August 7, 2009

Is Significant Drop In African-American Support In Obama’s Future?

It’s just one state. But it’s one of the centers of African-American culture and influence in the nation. Atlanta, Georgia, with nearly six million residents in its metro area, is home to hundreds of top black musicians and other entertainers, civil rights leaders and business entrepreneurs.

It’s just one state. But it’s one of the centers of African-American culture and influence in the nation. Atlanta, Georgia, with nearly six million residents in its metro area, is home to hundreds of top black musicians and other entertainers, civil rights leaders and business entrepreneurs. Janet Jackson, Usher, Tyler Perry and Andrew Young are just a handful of the many big names that can be found moving about the city on a given day.

That’s why I was startled when our firm, InsiderAdvantage, conducted this past week two separate surveys about various issues for corporate clients in the area. Both polls were conducted on the same night. To keep phone respondents on the line while the poll quizzed them on rather mundane subjects, they were told they’d be given a chance during the questioning to offer an opinion on the job performances of certain political leaders.

I was shocked when one survey showed President Barack Obama with a disapproval rating of 35 percent among African Americans in Georgia, while the second one had it at 38 percent. Those two results are statistically identical, as both polls had margins of error of plus or minus 4 percent.

Obama still shows relatively strong support coming from blacks in national surveys. So how do these two Georgia polls make sense?

At first blush, they don’t. But I’m highly confident in our ability to gauge the opinions of black voters in Georgia and other Southern states. Our firm was the only one that indicated just how well Obama would fare in Georgia in the election last November. He got 47 percent of the vote, and might have done even better had he concentrated campaign resources here until Election Day.

Is Georgia an anomaly, or does it portend ominous things for the president? To answer that we first need a bit more background.

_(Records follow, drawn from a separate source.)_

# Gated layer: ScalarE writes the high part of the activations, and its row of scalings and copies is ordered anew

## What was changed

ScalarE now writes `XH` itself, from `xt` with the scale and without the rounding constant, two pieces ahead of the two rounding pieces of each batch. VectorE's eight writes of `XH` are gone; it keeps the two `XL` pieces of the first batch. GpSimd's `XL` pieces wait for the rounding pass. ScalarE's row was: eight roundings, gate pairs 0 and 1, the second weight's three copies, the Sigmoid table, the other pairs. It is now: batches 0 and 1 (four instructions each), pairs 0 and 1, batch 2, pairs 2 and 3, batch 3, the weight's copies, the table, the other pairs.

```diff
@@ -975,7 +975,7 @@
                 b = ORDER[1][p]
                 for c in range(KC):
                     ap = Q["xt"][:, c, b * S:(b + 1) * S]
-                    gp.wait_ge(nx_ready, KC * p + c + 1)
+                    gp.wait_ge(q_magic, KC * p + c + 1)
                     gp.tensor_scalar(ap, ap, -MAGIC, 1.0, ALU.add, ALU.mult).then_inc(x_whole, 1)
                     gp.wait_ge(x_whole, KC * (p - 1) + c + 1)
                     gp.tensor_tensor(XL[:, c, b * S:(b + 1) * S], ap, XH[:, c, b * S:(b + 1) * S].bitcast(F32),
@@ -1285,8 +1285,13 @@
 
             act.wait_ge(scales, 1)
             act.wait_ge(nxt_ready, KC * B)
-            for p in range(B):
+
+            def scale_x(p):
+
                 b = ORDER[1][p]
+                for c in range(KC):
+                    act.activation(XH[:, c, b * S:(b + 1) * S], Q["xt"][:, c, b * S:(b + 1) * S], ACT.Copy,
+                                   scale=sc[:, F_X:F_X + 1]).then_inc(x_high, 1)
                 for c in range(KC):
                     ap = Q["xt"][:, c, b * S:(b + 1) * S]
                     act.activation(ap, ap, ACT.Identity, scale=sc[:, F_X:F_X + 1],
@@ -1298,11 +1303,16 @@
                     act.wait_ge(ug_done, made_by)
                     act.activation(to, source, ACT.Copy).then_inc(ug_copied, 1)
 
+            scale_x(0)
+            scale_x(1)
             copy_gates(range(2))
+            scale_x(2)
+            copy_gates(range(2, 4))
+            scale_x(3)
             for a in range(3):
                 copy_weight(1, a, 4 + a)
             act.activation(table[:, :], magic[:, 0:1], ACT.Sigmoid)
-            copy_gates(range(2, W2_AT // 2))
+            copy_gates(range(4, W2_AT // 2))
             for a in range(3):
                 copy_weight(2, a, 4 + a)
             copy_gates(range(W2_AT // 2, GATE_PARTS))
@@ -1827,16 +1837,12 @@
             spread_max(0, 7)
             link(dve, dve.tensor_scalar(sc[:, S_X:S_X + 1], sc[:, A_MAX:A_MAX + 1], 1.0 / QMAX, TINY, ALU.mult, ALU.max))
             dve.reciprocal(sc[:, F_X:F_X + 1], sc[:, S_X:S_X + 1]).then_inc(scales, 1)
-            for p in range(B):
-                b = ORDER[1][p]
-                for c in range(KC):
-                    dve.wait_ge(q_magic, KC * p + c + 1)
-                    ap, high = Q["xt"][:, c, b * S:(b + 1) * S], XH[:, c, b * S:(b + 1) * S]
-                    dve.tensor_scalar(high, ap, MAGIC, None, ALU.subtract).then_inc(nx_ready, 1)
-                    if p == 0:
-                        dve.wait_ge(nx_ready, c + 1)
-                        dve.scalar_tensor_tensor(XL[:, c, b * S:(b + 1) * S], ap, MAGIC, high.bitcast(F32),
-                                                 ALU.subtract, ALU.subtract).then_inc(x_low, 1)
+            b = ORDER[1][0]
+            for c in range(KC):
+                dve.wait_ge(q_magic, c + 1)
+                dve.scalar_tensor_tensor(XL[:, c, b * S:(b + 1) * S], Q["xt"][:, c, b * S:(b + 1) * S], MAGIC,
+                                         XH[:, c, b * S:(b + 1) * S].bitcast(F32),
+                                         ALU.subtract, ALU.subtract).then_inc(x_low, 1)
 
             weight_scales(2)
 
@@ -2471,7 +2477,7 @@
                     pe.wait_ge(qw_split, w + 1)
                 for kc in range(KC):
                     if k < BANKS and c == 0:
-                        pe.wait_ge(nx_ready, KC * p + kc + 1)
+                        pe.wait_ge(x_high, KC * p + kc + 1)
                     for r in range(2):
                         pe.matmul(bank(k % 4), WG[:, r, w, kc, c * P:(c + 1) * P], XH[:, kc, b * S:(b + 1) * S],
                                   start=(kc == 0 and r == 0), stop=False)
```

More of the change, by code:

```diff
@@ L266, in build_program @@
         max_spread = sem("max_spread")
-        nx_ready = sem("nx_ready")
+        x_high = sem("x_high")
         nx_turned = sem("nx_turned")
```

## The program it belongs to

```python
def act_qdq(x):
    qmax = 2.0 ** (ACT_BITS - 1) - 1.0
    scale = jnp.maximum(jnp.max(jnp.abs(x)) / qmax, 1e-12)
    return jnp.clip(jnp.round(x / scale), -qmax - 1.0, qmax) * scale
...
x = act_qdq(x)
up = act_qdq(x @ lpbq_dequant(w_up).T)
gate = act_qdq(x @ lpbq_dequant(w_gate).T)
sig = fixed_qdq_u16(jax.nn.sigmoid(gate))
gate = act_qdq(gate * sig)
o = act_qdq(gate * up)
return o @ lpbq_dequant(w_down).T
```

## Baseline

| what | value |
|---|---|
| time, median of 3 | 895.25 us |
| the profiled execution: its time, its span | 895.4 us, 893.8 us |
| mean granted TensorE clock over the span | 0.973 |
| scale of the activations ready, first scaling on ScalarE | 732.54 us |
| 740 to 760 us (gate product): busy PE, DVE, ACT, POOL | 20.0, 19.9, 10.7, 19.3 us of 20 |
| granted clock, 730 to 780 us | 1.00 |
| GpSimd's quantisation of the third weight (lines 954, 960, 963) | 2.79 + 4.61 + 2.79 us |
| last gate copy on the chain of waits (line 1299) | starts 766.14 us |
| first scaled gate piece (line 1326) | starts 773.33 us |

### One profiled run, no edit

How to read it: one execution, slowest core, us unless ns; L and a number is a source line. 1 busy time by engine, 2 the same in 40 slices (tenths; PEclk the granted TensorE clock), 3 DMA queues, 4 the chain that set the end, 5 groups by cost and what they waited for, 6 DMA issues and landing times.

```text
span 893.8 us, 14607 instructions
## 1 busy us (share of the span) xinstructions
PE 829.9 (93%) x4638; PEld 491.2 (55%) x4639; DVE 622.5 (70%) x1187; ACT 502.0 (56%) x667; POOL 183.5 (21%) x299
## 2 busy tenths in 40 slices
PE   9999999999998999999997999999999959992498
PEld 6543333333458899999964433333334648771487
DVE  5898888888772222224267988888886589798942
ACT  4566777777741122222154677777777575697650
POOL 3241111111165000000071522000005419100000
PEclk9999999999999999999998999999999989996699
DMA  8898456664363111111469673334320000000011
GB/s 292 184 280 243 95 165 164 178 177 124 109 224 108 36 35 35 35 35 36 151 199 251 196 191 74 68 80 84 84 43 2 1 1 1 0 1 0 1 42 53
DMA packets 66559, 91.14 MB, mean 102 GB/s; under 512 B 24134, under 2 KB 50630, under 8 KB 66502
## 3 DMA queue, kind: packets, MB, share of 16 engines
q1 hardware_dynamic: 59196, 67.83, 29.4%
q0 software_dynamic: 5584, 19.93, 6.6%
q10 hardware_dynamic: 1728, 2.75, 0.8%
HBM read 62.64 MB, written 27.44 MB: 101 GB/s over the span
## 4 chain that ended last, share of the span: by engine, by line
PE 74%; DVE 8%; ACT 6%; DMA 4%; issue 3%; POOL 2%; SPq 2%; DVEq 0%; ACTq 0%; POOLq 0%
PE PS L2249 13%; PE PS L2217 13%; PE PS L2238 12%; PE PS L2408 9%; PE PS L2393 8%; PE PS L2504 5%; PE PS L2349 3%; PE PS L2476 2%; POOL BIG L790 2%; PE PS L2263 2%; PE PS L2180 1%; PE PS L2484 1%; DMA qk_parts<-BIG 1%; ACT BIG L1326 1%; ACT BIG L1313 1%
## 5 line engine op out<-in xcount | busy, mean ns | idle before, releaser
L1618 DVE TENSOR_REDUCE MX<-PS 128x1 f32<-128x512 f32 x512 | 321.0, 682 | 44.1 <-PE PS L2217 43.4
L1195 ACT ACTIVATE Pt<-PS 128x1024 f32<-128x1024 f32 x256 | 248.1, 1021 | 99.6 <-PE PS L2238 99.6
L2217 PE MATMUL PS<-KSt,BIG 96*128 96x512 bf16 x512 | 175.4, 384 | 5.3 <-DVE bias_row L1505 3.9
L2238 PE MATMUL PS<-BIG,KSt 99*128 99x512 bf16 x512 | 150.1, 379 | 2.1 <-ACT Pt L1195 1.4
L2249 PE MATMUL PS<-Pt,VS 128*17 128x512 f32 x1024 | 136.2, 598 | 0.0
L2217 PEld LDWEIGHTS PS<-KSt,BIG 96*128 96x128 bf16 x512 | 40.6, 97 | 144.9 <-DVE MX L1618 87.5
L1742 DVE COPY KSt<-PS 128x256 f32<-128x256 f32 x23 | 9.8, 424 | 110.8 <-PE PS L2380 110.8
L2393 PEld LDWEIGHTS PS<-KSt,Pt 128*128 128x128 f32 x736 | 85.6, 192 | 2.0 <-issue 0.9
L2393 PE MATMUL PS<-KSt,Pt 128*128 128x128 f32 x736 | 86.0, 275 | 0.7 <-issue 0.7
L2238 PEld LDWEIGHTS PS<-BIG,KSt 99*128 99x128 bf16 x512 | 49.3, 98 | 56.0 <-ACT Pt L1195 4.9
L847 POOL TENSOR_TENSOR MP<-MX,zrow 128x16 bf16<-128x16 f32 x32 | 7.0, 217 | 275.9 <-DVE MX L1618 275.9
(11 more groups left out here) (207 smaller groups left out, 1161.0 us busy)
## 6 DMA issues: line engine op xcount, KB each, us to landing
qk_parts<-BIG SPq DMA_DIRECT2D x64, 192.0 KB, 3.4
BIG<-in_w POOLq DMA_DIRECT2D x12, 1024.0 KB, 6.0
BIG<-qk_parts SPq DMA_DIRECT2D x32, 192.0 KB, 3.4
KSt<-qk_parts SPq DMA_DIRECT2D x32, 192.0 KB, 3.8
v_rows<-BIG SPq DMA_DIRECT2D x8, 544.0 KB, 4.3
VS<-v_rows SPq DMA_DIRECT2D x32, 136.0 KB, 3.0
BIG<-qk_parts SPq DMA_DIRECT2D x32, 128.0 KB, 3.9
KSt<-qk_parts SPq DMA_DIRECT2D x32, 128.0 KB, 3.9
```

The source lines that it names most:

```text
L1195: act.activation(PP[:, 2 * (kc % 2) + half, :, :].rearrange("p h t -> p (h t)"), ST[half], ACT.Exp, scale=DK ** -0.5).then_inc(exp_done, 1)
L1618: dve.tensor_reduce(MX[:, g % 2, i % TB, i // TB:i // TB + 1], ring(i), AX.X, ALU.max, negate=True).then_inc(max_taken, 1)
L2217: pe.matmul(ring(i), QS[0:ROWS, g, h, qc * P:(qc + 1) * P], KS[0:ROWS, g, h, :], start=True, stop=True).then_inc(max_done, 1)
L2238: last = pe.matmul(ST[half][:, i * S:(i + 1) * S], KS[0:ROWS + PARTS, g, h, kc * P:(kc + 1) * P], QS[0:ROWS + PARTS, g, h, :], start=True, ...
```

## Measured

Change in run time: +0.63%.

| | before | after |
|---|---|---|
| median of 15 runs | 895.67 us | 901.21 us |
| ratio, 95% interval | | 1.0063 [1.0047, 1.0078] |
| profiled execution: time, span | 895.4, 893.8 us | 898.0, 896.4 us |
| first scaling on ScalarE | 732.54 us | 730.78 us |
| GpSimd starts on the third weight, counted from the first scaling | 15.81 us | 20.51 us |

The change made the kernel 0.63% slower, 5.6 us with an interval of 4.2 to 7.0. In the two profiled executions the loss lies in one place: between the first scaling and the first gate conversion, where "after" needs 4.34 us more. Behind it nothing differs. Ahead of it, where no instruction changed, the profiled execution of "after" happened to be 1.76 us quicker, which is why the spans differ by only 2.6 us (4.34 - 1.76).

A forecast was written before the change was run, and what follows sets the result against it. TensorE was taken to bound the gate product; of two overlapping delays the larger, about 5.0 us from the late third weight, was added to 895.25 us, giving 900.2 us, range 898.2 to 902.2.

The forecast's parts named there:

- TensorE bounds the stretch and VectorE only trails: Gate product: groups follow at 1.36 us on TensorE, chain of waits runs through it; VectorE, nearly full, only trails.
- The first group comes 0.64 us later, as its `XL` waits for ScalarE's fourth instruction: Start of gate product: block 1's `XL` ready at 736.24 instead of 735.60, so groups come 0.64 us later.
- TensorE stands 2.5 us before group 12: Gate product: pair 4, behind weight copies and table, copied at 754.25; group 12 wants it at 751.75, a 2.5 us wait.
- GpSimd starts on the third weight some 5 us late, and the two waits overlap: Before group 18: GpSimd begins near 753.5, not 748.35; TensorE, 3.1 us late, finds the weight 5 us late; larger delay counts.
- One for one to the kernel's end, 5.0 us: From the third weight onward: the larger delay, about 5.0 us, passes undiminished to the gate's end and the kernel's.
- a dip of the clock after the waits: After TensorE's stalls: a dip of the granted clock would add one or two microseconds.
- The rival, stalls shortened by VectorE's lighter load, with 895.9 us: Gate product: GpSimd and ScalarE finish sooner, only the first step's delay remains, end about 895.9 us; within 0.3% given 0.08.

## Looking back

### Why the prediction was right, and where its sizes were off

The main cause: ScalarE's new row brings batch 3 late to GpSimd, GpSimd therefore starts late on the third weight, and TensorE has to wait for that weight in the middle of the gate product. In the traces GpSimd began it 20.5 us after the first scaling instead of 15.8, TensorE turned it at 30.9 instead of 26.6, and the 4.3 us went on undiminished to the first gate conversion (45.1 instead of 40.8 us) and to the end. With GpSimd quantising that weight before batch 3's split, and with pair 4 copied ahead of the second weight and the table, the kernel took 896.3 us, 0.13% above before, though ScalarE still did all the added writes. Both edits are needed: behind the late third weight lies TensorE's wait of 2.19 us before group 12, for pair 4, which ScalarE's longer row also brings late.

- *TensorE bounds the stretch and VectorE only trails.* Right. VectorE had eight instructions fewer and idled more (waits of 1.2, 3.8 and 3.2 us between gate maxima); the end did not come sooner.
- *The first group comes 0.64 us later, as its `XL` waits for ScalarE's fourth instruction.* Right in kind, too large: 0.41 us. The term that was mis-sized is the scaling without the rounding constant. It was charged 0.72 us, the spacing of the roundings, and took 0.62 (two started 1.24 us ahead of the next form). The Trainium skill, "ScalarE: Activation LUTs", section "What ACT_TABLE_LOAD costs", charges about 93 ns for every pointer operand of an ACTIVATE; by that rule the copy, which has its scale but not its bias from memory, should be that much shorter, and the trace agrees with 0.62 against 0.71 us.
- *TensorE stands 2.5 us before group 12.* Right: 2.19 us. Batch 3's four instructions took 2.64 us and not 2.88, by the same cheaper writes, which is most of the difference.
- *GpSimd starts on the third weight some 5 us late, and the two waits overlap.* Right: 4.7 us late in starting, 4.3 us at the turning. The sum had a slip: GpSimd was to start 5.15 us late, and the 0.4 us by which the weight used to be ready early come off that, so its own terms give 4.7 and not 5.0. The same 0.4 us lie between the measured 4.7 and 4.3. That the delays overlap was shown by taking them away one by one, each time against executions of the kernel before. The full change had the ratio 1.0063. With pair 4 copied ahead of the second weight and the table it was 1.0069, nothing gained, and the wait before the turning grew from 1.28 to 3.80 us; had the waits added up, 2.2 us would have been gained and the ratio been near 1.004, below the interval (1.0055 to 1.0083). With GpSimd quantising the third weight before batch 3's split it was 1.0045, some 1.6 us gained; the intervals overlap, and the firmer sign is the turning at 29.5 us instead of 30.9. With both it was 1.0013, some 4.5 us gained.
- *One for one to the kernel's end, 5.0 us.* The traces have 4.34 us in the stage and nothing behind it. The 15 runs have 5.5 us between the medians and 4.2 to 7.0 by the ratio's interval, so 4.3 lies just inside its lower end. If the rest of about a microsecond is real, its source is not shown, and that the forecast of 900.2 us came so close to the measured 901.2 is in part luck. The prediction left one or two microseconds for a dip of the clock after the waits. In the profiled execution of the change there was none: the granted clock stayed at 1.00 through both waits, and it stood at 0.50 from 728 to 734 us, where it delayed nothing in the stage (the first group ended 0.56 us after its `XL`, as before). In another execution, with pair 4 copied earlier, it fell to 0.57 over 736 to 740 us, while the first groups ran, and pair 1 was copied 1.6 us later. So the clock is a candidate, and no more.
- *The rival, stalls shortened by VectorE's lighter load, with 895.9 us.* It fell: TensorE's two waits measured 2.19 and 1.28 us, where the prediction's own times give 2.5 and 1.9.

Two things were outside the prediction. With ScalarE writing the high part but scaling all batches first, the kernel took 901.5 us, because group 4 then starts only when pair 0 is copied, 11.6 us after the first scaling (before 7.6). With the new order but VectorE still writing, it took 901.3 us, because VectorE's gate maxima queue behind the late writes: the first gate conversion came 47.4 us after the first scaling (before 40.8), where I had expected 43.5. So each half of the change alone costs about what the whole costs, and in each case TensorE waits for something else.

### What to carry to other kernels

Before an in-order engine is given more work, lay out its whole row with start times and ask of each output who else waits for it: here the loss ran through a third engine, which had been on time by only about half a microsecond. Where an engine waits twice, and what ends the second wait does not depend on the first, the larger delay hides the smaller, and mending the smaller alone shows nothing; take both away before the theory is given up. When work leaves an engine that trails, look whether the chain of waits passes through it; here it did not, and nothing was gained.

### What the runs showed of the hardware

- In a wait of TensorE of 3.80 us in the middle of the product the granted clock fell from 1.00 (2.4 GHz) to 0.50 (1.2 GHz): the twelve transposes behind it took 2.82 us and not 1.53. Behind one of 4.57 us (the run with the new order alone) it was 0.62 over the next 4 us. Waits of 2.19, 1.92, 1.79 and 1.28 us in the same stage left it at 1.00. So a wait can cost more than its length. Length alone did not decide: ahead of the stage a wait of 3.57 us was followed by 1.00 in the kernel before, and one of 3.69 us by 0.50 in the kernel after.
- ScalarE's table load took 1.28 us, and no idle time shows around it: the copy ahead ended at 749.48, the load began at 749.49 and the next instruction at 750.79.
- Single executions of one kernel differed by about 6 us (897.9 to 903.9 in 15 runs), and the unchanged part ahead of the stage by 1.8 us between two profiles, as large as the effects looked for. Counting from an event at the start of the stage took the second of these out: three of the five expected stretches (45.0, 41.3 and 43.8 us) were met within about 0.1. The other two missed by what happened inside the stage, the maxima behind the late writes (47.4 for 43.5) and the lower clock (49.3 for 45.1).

As I mentioned, Georgia has one of the highest African-American populations in the nation, and the state and Atlanta have had the fastest, or one of the fastest, black population spikes in America over the last decade or so. Until the current economic slide, this was a boom town, with recording studios, television production centers, high-end retail stores, real estate sales and a host of high-paying jobs all helping to provide economic and other opportunities for those seeking it actively enough.

The housing market, fueled by easy credit for loans, was sonic-booming, and the effect of this was radiating to other regions of this ninth most-populated state.

The good times finally ended, and later than in many states. In Georgia, the crash came with a radical jolt, and it brought down many an upwardly mobile person.

Suddenly, the state started leading the nation in negative indicators, such as unemployment, foreclosures, bank failures and bankruptcies. Reality struck quick and hard.

My best guess is that the current black polling numbers for Obama are somewhat unusual in Georgia because black professionals and the black middle class here have had to get in the unemployment line alongside younger workers who’ve only recently moved to the city and state; and many of them, too, have seen their houses foreclosed on.

To add to discontent, now blacks (and others) that have relocated to metro Atlanta are hearing that their drinking water supply could be in jeopardy. A recent federal court ruling has it that when the Lake Lanier reservoir was built decades ago, the state of Georgia waved its rights to tap the lake for drinking water. (It does so anyway, at least for now.) No one back then could have imagined a huge metropolitan area of nearly six million people so badly needing so much water.

In sum, what many blacks have long considered to be the nation’s African-American capital is now a region that’s suffering.

I believe this anxiety is filtering into public opinion polls, including ones that ask about the president. Now the question lingers: Will government’s apparent inability to effect the promised positive “change” begin to fan discontent in other black communities across the nation? Or will this encroaching uneasiness with Obama stay limited to this one snapshot in time in this one Southern state? We can’t yet know, but the early signs are there.